» **Aim of the exercise**: The answer is a stretch of the material below, returned exactly: the line containing "W_qk = jax.random.normal(k3, (2", the line containing "v in _L3_gnn_all.items()", and all lines between.

※ ※ ※

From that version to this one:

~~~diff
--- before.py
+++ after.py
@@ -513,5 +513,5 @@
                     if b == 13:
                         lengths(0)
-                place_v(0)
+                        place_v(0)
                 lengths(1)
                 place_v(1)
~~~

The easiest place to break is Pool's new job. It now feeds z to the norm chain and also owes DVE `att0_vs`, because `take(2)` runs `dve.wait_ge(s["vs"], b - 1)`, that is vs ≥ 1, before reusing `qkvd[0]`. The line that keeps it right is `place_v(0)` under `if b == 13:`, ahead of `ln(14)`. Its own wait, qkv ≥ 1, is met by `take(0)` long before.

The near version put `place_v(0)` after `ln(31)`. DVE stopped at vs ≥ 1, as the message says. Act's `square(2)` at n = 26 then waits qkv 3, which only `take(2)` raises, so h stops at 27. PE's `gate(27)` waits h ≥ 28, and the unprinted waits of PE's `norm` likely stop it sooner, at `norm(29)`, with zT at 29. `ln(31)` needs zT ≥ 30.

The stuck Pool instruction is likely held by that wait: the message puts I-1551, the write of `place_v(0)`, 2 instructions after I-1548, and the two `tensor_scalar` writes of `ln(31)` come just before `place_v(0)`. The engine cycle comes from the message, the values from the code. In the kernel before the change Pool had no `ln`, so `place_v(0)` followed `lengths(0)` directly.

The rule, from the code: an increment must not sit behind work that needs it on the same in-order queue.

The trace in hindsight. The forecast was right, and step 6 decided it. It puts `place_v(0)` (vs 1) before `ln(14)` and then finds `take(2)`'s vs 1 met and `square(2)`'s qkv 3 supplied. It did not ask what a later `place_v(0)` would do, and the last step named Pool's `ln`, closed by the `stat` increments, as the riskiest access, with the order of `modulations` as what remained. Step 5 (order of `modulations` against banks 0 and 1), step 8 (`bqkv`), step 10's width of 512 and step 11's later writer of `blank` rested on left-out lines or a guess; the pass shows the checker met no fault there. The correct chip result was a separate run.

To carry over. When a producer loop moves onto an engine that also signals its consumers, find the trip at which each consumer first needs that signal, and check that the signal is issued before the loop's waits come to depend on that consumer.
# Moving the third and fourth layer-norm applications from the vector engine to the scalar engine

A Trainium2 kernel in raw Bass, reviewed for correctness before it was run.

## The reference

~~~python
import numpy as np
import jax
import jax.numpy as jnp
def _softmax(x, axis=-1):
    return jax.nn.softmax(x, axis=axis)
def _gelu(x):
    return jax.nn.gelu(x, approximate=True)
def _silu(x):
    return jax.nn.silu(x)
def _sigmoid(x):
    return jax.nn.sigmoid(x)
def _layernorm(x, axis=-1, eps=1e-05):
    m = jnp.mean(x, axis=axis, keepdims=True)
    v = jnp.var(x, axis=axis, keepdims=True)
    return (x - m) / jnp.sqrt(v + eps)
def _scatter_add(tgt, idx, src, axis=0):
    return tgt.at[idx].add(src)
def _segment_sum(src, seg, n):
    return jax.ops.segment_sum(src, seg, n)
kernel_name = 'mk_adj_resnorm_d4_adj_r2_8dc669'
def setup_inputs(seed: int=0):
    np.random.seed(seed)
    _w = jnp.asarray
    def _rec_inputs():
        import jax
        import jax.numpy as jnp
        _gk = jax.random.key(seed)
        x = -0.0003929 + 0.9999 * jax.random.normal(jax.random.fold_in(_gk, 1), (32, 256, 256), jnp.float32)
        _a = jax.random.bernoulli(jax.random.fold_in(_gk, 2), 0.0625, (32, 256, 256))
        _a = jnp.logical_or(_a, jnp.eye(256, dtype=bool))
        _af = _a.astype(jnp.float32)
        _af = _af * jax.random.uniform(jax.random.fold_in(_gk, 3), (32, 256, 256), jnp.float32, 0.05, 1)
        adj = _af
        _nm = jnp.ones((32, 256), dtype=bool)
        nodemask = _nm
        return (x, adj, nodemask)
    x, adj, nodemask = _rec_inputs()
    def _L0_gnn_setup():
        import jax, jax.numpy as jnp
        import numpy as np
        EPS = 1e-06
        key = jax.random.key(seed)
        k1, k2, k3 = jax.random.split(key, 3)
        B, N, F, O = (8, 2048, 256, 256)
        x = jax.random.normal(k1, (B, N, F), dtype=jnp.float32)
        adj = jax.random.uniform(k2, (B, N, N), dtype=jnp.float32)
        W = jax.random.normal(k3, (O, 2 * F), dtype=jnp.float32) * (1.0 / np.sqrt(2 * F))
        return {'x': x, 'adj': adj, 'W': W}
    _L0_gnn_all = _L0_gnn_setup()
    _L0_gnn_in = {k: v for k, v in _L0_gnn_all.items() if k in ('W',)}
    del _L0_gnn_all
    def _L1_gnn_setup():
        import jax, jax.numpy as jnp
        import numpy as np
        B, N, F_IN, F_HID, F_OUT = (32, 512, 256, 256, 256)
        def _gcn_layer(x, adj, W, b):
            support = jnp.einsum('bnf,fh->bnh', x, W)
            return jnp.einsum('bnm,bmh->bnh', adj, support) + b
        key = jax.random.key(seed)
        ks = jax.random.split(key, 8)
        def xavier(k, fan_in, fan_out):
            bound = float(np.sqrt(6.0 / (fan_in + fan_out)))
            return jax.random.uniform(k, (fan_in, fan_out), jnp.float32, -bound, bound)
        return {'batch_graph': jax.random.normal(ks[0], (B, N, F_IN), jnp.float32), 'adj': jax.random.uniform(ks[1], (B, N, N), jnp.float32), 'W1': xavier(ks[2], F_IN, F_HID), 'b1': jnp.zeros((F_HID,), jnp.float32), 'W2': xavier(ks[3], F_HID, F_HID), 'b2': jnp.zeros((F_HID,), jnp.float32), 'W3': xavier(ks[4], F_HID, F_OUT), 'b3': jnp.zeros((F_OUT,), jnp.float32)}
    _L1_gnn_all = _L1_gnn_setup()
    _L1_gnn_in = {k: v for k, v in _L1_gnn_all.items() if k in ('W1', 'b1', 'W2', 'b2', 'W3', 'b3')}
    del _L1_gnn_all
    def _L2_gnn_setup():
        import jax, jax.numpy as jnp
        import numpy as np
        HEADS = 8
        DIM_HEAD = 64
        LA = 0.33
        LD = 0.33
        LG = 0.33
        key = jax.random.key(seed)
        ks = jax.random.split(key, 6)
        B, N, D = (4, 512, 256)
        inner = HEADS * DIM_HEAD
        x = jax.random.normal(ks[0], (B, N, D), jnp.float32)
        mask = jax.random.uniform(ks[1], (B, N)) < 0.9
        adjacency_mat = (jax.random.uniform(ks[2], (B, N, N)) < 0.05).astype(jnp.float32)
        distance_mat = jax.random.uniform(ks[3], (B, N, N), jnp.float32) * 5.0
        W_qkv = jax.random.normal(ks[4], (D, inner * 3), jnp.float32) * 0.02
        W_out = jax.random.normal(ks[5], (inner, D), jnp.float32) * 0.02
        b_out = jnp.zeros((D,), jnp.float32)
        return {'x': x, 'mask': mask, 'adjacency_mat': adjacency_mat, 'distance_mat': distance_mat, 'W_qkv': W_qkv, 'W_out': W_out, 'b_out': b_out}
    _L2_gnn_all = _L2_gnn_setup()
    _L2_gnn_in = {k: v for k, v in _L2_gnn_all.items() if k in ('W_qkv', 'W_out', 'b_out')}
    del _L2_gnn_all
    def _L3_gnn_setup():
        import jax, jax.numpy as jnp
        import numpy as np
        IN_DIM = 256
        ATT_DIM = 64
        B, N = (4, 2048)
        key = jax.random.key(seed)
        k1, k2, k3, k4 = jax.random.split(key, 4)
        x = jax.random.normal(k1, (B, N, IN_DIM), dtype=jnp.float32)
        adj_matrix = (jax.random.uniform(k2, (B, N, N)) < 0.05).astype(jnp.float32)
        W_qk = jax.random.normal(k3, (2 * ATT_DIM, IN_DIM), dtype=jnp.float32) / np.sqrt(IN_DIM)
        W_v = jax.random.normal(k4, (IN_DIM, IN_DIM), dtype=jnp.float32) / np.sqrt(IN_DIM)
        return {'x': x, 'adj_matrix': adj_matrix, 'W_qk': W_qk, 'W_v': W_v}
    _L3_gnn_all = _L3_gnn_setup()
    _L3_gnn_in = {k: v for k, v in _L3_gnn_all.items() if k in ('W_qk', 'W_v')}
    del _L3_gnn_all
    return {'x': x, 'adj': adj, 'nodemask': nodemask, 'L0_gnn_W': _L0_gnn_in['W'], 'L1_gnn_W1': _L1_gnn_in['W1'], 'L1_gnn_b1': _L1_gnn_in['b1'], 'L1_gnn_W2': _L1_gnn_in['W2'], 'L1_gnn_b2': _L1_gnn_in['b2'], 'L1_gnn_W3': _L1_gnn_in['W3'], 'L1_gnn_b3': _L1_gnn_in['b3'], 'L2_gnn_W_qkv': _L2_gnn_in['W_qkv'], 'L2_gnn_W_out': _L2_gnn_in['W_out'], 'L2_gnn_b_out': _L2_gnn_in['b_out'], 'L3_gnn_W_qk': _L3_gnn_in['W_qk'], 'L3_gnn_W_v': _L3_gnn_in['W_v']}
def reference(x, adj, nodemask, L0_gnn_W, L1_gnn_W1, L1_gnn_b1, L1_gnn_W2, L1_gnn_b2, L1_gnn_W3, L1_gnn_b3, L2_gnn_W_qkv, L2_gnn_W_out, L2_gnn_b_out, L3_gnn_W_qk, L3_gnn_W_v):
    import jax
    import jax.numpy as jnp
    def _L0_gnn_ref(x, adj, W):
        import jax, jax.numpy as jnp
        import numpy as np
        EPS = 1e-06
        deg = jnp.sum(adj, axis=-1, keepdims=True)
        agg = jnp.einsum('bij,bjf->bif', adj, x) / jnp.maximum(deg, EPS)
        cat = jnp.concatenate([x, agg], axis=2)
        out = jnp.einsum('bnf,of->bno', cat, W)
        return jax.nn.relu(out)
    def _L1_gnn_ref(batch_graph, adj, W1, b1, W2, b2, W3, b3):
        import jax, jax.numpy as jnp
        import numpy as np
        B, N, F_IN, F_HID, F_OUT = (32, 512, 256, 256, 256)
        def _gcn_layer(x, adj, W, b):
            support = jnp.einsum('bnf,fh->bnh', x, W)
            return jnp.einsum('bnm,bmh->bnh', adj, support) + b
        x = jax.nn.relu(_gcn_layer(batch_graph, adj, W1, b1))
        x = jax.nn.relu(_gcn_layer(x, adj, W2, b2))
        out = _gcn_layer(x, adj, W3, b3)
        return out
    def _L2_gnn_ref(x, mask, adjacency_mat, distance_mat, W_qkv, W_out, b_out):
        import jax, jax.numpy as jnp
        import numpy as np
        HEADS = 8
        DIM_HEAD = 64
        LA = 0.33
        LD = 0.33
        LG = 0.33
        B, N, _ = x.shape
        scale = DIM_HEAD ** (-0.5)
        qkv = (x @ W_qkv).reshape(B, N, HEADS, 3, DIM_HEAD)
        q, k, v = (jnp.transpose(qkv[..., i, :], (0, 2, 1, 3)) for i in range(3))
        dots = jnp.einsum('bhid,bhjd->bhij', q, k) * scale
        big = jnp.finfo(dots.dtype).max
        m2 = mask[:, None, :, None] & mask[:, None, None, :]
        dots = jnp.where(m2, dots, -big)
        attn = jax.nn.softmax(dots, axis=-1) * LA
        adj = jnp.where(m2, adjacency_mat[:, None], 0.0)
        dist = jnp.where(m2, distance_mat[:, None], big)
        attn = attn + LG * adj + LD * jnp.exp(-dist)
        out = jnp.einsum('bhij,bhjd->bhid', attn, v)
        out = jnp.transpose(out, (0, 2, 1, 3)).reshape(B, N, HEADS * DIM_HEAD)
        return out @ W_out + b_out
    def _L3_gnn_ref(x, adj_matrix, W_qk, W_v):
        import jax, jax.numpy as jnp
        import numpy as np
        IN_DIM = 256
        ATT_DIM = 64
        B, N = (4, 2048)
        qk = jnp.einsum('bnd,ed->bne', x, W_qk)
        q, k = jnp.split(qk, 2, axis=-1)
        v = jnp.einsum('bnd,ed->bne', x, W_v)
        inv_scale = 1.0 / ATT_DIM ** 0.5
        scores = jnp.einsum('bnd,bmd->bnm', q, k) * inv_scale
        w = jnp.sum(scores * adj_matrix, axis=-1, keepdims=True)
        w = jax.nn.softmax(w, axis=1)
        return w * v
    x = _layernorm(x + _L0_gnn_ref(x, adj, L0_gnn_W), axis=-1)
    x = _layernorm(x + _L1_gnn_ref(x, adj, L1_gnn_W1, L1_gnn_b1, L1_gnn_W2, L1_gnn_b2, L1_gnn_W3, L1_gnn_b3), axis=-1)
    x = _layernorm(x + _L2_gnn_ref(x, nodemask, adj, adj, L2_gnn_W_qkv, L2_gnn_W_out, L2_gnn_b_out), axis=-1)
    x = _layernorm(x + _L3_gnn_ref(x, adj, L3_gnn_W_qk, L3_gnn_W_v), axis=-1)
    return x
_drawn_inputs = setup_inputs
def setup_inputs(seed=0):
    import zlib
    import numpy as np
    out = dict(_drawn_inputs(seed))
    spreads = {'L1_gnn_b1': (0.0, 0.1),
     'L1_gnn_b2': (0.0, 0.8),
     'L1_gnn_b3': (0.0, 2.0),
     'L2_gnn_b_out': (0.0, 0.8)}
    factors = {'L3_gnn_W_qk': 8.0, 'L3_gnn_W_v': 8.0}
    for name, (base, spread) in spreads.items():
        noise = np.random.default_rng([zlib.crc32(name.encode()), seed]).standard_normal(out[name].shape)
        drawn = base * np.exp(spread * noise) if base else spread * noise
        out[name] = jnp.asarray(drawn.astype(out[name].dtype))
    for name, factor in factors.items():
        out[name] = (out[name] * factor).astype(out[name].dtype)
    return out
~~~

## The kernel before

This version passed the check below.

※ ※ ※

» **Output of the task**:
        W_qk = jax.random.normal(k3, (2 * ATT_DIM, IN_DIM), dtype=jnp.float32) / np.sqrt(IN_DIM)
        W_v = jax.random.normal(k4, (IN_DIM, IN_DIM), dtype=jnp.float32) / np.sqrt(IN_DIM)
        return {'x': x, 'adj_matrix': adj_matrix, 'W_qk': W_qk, 'W_v': W_v}
    _L3_gnn_all = _L3_gnn_setup()
    _L3_gnn_in = {k: v for k, v in _L3_gnn_all.items() if k in ('W_qk', 'W_v')}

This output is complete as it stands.